Your instructions>
Your answer should consist of the lines below that hold the word "copies".

Segment Start: Material provided

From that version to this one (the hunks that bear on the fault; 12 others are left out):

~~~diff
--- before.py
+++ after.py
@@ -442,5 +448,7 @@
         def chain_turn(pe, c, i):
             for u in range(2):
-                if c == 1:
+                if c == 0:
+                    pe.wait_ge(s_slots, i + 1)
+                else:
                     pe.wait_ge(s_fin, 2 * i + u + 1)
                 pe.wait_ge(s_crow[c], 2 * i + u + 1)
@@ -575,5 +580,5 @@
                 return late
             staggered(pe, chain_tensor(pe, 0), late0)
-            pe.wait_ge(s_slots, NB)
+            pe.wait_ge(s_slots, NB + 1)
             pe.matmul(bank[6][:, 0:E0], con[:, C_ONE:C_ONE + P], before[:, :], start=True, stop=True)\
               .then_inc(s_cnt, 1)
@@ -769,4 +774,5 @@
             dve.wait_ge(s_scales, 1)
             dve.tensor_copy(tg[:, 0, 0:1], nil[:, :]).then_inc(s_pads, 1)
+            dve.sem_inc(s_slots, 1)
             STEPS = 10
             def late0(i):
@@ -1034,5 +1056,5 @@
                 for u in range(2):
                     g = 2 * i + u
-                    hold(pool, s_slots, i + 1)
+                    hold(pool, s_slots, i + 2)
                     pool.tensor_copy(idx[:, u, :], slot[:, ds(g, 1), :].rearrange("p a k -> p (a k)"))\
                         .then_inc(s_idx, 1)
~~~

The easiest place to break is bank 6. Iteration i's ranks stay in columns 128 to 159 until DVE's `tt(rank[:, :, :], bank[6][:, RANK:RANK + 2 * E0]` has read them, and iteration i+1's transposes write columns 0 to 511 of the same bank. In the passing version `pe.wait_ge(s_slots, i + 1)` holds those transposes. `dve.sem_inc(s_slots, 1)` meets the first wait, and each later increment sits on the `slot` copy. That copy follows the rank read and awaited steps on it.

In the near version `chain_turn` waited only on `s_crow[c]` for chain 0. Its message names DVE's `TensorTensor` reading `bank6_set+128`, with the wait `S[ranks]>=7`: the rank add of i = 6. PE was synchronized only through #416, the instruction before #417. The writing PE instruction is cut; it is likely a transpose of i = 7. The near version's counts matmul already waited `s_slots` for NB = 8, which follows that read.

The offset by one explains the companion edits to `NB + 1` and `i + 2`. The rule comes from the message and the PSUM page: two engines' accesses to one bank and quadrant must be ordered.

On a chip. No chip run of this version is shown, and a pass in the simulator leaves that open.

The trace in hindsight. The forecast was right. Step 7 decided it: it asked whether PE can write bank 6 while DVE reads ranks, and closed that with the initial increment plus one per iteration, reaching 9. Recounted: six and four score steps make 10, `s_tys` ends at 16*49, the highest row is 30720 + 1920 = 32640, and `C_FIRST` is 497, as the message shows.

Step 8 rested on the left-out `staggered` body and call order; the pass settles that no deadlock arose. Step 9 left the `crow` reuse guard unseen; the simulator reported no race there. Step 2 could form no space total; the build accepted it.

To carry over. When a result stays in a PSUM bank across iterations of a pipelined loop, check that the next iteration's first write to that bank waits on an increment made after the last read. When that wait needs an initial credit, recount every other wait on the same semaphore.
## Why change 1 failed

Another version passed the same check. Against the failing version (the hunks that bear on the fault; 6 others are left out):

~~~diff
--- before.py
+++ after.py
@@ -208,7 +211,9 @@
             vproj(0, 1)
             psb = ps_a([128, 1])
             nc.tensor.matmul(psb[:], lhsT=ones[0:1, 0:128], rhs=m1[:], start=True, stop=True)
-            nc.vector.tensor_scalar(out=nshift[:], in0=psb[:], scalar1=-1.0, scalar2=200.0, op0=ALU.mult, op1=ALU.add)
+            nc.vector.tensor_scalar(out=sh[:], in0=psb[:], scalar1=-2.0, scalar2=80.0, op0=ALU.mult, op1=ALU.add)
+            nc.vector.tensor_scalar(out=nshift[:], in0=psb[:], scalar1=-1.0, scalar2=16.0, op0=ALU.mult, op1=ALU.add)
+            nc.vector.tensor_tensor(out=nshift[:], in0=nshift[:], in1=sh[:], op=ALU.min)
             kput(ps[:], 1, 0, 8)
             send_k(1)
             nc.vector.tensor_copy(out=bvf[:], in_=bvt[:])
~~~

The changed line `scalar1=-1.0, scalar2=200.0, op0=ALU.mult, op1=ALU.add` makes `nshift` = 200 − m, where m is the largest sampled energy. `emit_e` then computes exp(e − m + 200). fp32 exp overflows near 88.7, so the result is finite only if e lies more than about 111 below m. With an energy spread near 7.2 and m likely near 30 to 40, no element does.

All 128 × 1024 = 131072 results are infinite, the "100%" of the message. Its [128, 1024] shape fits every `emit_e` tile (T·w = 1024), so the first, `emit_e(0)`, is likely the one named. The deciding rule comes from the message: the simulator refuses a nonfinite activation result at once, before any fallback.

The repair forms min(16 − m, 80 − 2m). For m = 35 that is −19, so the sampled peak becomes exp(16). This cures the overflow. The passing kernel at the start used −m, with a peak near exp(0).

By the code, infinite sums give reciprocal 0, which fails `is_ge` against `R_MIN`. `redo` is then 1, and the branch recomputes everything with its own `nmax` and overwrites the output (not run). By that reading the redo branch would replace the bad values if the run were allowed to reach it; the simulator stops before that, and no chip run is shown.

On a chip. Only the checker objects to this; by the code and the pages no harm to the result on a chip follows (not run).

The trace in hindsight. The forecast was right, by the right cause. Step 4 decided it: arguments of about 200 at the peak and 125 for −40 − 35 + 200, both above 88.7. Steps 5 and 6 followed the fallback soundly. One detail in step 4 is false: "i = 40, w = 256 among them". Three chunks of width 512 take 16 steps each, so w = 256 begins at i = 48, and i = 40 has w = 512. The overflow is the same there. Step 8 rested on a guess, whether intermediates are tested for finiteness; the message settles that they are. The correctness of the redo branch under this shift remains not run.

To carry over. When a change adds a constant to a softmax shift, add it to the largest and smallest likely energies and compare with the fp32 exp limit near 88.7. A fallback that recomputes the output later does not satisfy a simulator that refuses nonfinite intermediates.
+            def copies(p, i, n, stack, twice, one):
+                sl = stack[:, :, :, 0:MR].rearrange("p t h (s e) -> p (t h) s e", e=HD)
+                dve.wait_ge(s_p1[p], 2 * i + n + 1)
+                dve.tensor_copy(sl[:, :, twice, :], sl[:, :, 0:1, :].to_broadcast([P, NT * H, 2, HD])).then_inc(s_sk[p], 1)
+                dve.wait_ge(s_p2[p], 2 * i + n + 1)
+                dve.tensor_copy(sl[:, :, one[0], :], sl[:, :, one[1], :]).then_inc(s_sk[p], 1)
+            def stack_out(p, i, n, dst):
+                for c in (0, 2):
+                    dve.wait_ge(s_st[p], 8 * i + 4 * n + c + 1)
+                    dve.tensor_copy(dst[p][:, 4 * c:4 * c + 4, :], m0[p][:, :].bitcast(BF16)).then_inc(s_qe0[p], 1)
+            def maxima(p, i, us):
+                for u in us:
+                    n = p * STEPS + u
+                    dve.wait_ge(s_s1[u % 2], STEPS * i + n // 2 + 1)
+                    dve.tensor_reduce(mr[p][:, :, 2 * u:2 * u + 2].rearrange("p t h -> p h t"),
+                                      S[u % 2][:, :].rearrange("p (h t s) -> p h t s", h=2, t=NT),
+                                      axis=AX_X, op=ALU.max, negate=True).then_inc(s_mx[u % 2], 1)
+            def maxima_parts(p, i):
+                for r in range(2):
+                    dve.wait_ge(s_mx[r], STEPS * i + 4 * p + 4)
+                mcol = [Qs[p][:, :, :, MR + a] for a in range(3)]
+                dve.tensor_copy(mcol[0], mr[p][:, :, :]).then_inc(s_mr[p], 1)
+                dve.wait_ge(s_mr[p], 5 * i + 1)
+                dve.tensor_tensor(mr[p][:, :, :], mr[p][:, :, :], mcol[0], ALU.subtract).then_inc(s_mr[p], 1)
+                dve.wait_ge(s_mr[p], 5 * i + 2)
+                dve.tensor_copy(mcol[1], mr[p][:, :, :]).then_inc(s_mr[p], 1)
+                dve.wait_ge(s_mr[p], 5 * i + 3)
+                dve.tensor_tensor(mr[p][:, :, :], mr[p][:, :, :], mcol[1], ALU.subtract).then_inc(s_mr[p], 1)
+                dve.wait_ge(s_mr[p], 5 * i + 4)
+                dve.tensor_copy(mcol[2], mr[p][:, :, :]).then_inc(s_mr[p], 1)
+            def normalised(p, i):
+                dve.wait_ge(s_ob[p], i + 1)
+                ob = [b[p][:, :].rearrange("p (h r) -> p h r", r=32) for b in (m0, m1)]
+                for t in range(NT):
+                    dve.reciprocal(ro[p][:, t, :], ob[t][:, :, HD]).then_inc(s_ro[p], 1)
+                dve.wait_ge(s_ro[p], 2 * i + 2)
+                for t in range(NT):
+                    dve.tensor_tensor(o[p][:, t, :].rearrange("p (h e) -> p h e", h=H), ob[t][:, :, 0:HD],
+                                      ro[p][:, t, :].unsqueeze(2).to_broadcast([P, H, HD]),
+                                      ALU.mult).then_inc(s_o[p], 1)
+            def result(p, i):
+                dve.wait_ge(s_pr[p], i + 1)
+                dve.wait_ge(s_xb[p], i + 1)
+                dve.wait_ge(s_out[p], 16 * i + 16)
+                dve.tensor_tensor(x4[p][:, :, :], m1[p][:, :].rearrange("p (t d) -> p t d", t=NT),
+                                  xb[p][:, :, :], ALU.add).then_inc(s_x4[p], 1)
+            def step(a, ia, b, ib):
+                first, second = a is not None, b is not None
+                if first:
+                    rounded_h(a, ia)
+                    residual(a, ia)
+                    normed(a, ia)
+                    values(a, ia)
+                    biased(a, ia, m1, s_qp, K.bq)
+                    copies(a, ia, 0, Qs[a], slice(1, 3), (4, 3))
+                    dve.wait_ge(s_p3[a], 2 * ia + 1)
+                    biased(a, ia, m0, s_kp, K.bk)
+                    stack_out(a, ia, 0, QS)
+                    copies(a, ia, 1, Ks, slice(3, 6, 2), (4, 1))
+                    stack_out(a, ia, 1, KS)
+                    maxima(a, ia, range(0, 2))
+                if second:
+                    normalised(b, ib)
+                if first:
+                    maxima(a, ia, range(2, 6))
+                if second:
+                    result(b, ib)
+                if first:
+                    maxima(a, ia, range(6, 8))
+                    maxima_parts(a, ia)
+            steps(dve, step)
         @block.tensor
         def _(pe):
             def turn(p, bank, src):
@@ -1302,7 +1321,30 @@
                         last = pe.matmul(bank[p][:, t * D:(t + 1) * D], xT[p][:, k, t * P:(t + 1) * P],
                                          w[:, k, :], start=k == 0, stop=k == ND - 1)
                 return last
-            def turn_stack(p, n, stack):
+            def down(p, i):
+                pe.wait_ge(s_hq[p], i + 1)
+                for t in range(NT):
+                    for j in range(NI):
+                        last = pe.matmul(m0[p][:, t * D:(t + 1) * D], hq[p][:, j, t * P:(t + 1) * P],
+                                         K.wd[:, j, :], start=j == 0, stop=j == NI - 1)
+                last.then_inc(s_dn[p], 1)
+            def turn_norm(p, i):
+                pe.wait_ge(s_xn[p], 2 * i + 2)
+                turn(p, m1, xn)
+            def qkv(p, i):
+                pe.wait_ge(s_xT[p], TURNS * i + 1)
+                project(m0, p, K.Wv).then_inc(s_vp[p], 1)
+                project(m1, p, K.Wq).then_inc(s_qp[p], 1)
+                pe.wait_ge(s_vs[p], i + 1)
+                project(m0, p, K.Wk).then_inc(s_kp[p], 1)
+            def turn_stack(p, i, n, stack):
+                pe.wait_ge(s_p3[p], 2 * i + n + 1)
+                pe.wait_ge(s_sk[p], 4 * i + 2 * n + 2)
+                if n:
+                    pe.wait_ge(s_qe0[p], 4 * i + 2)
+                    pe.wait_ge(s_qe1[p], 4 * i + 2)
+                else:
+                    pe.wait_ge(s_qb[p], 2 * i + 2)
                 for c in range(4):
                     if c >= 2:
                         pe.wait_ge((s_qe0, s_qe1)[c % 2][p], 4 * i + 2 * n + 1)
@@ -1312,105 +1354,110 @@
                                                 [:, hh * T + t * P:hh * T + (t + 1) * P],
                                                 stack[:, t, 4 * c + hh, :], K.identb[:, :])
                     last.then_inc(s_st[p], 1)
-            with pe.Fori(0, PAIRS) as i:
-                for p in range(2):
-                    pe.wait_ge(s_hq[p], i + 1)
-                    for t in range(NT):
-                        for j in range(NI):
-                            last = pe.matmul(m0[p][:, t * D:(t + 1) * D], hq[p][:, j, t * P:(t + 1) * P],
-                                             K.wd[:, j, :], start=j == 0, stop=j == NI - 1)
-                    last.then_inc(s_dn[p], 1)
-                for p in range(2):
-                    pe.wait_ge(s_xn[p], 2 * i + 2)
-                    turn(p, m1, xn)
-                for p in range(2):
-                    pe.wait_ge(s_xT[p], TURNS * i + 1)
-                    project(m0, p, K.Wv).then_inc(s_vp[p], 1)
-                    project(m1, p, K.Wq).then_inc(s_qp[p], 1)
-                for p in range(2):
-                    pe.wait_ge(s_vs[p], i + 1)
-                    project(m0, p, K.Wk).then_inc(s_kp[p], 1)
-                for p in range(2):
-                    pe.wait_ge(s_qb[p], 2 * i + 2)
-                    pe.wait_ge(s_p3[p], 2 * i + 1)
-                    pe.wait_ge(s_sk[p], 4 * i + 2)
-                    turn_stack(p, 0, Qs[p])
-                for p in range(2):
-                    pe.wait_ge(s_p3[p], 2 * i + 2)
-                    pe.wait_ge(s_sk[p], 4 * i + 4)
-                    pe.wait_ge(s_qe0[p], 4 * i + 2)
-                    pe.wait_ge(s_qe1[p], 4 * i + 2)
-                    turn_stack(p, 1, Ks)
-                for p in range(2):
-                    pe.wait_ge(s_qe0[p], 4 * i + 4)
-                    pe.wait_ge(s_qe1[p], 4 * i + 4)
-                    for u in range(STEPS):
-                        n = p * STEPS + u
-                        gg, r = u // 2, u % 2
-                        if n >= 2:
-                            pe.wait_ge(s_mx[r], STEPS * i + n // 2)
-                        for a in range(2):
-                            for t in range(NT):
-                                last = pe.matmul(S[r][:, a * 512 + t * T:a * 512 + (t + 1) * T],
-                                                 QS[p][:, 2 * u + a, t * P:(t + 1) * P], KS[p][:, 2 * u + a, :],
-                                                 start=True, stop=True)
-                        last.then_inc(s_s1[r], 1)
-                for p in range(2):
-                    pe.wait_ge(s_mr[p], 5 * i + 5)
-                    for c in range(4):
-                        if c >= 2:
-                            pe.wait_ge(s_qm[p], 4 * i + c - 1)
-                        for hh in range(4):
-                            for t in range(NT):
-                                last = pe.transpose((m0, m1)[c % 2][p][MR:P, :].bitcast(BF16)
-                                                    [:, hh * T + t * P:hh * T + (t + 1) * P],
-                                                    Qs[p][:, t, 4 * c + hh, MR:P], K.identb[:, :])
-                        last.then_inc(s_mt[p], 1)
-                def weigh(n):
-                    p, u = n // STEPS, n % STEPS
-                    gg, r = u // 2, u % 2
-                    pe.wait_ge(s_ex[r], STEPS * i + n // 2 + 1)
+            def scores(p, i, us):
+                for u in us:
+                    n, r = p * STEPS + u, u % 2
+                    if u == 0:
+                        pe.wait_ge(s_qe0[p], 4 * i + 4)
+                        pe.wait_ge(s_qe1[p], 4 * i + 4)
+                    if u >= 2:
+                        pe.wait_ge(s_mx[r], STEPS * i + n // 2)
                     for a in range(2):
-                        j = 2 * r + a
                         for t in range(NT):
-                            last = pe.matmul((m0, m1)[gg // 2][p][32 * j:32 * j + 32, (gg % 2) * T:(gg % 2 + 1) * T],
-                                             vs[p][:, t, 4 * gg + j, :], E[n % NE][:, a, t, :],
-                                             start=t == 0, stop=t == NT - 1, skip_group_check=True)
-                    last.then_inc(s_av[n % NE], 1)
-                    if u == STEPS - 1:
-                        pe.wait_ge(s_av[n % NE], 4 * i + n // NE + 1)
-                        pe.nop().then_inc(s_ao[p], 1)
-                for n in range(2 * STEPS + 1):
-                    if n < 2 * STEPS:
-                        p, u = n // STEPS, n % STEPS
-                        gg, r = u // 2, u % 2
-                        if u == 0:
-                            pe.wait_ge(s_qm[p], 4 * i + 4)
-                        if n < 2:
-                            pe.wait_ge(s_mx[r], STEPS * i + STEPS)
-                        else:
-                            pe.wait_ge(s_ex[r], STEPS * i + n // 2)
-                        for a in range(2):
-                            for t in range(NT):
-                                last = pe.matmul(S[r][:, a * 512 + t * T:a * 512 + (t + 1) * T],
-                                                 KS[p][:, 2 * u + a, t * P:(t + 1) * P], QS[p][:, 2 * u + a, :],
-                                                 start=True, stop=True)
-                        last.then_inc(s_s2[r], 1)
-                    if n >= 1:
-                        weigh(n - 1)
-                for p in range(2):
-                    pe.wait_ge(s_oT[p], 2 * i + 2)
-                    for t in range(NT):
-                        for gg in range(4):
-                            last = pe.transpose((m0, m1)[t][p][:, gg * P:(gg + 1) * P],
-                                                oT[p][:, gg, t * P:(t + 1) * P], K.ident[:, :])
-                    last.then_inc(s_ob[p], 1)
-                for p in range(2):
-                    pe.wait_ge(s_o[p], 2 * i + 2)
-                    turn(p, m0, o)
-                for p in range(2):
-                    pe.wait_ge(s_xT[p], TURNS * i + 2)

Segment End: Material provided

Reply>
+            def copies(p, i, n, stack, twice, one):
+                    copies(a, ia, 0, Qs[a], slice(1, 3), (4, 3))
+                    copies(a, ia, 1, Ks, slice(3, 6, 2), (4, 1))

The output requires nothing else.